## Input:
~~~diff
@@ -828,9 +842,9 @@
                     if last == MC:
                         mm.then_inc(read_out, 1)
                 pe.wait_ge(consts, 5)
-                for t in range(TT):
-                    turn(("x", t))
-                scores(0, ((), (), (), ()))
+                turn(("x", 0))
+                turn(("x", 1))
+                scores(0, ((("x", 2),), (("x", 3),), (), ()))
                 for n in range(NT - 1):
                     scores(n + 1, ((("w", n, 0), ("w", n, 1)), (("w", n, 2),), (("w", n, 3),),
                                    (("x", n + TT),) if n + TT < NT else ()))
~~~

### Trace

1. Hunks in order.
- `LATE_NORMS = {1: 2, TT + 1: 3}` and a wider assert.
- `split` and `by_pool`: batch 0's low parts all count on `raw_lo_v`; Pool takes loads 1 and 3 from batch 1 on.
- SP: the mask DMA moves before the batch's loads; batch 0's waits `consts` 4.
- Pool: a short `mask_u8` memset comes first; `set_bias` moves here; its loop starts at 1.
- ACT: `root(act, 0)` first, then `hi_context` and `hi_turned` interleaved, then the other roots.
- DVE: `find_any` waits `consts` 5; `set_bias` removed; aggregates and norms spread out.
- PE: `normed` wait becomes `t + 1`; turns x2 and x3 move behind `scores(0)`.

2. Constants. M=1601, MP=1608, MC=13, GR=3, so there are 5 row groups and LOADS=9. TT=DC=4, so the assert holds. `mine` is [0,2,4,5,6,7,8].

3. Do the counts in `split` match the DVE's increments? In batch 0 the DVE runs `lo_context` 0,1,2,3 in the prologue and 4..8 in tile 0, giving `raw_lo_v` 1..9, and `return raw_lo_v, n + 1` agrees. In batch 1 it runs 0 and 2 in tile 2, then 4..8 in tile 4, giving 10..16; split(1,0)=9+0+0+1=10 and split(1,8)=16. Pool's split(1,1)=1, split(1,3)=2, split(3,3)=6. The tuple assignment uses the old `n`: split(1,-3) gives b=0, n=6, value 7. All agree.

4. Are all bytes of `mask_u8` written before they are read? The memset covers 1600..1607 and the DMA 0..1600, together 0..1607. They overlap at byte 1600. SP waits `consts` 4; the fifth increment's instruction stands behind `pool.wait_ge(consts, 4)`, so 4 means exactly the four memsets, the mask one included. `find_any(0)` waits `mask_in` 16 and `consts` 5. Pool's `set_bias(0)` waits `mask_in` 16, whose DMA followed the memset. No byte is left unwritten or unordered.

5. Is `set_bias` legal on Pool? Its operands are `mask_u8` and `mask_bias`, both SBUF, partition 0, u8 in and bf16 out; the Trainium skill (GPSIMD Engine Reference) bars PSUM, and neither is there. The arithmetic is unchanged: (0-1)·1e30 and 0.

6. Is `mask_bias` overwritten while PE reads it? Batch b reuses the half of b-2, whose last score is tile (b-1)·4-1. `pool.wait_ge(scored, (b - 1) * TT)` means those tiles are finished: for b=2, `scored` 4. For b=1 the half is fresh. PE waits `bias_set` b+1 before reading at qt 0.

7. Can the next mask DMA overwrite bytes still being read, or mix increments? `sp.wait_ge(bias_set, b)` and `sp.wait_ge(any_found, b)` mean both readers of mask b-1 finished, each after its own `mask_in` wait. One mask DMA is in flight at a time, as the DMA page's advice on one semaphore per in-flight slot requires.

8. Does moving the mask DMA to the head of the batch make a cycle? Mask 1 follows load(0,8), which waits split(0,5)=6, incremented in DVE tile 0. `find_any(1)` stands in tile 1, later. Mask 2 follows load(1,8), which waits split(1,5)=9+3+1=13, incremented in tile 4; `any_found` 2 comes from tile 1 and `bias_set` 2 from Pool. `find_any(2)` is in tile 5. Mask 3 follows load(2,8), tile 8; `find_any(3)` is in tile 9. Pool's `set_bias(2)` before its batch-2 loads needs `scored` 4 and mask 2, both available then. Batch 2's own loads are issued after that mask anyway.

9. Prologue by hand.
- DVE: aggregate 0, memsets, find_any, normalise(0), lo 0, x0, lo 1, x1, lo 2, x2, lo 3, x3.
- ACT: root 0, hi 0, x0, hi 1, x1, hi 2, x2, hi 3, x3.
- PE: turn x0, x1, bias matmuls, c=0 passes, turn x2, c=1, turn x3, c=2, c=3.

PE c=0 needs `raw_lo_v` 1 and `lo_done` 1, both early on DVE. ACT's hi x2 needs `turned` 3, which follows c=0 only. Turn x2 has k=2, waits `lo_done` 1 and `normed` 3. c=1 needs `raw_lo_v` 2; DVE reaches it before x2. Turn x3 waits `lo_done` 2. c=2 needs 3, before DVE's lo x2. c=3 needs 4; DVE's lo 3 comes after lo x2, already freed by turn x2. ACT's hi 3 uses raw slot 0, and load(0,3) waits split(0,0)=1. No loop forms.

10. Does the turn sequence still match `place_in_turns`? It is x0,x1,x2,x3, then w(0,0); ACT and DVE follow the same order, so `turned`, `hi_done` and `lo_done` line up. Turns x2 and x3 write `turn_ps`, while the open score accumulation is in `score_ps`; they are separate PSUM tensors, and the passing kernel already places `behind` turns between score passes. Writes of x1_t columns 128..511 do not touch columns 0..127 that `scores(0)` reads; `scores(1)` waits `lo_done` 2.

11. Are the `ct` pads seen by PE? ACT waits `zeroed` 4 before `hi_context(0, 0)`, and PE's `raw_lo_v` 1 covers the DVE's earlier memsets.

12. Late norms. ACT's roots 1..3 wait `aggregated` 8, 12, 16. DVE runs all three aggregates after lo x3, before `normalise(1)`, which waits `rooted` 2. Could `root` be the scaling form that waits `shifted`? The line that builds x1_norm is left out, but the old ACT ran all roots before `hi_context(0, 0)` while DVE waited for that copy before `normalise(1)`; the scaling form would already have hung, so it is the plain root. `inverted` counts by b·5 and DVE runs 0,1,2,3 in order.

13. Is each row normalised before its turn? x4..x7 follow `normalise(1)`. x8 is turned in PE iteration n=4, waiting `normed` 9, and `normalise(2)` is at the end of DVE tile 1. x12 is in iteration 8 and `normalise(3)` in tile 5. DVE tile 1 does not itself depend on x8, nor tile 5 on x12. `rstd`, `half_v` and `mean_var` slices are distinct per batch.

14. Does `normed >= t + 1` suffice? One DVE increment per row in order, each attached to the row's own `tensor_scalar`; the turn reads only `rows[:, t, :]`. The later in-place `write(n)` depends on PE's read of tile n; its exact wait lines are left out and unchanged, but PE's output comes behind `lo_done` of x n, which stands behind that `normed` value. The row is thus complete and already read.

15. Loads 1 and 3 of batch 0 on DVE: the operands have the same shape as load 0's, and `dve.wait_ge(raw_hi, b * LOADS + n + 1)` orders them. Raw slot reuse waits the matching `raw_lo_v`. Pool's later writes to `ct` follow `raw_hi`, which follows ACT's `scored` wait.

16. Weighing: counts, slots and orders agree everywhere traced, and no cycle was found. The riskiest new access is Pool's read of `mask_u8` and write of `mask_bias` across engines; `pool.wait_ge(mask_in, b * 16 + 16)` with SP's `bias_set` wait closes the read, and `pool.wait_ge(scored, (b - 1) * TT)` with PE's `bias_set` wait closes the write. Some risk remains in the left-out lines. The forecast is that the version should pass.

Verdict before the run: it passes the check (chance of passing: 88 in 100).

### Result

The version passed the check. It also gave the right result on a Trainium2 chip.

...

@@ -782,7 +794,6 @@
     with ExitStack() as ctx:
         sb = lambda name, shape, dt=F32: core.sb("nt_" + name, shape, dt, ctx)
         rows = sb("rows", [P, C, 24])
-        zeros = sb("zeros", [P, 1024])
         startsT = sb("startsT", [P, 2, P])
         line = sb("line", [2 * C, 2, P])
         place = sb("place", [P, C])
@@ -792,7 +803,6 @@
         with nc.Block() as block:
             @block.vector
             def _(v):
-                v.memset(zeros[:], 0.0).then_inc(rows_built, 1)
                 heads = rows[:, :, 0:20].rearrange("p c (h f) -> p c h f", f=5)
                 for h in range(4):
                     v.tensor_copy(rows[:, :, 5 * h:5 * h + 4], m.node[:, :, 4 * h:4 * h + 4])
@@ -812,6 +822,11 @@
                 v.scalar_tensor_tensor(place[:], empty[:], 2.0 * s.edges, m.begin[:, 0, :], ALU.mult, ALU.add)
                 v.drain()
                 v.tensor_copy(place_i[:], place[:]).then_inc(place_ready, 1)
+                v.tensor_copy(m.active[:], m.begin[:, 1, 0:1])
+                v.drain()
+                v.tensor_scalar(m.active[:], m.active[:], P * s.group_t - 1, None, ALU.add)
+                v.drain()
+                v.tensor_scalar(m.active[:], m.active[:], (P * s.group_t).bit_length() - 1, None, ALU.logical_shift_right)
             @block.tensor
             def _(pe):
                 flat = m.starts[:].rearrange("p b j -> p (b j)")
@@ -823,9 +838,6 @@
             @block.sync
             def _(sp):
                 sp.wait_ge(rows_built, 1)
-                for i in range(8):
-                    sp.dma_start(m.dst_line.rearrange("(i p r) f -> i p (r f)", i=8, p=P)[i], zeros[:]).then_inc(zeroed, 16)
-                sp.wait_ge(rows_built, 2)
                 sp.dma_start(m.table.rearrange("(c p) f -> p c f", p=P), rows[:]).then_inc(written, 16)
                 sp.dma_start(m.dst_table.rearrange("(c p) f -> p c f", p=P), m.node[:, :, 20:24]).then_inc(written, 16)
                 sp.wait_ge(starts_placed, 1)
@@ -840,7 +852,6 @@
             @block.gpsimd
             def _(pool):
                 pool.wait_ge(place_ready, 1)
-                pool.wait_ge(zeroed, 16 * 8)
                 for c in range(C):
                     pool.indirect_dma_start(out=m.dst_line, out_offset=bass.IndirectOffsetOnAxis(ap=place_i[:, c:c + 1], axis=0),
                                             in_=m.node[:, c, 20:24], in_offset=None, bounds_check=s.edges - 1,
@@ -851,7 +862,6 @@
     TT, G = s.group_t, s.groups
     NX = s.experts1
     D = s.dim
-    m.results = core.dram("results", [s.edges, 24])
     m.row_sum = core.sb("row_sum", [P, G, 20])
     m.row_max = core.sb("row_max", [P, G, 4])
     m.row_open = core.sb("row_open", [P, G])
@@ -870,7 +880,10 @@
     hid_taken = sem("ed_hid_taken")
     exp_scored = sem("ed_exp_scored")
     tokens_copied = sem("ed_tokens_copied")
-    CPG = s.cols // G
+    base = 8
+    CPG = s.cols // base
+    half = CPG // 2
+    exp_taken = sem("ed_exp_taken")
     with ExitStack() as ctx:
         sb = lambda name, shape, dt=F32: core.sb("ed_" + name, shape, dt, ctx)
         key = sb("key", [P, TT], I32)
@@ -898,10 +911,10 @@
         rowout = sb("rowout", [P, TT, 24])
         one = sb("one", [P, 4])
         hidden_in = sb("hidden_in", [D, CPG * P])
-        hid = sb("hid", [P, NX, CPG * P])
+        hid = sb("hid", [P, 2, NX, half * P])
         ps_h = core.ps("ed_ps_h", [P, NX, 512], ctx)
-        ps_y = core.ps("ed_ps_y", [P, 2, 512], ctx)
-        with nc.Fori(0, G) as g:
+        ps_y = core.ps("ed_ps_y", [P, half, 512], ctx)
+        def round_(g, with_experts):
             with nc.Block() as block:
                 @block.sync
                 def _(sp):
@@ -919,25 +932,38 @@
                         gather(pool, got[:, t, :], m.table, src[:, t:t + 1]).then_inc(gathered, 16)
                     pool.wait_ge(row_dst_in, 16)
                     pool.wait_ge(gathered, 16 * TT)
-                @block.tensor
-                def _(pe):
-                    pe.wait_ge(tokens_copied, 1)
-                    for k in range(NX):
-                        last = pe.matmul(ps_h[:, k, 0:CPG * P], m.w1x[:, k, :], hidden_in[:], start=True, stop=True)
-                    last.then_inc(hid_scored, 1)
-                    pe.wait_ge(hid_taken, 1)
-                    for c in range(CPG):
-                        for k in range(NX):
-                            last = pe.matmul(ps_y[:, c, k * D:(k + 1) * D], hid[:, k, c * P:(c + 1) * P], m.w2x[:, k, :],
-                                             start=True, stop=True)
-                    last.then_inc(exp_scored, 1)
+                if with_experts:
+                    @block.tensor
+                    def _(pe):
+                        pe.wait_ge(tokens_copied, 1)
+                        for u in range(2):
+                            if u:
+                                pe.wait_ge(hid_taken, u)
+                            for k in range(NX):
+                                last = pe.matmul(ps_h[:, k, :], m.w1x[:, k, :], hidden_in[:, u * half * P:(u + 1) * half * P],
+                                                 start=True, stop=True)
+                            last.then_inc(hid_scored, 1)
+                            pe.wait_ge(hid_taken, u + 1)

## Exercise details:
Please, from the entries above, set down exactly the lines from the one containing "10. Does the" through the one containing "11. Are the", and only those.

## Exercise solution:
10. Does the turn sequence still match `place_in_turns`? It is x0,x1,x2,x3, then w(0,0); ACT and DVE follow the same order, so `turned`, `hi_done` and `lo_done` line up. Turns x2 and x3 write `turn_ps`, while the open score accumulation is in `score_ps`; they are separate PSUM tensors, and the passing kernel already places `behind` turns between score passes. Writes of x1_t columns 128..511 do not touch columns 0..127 that `scores(0)` reads; `scores(1)` waits `lo_done` 2.

11. Are the `ct` pads seen by PE? ACT waits `zeroed` 4 before `hi_context(0, 0)`, and PE's `raw_lo_v` 1 covers the DVE's earlier memsets.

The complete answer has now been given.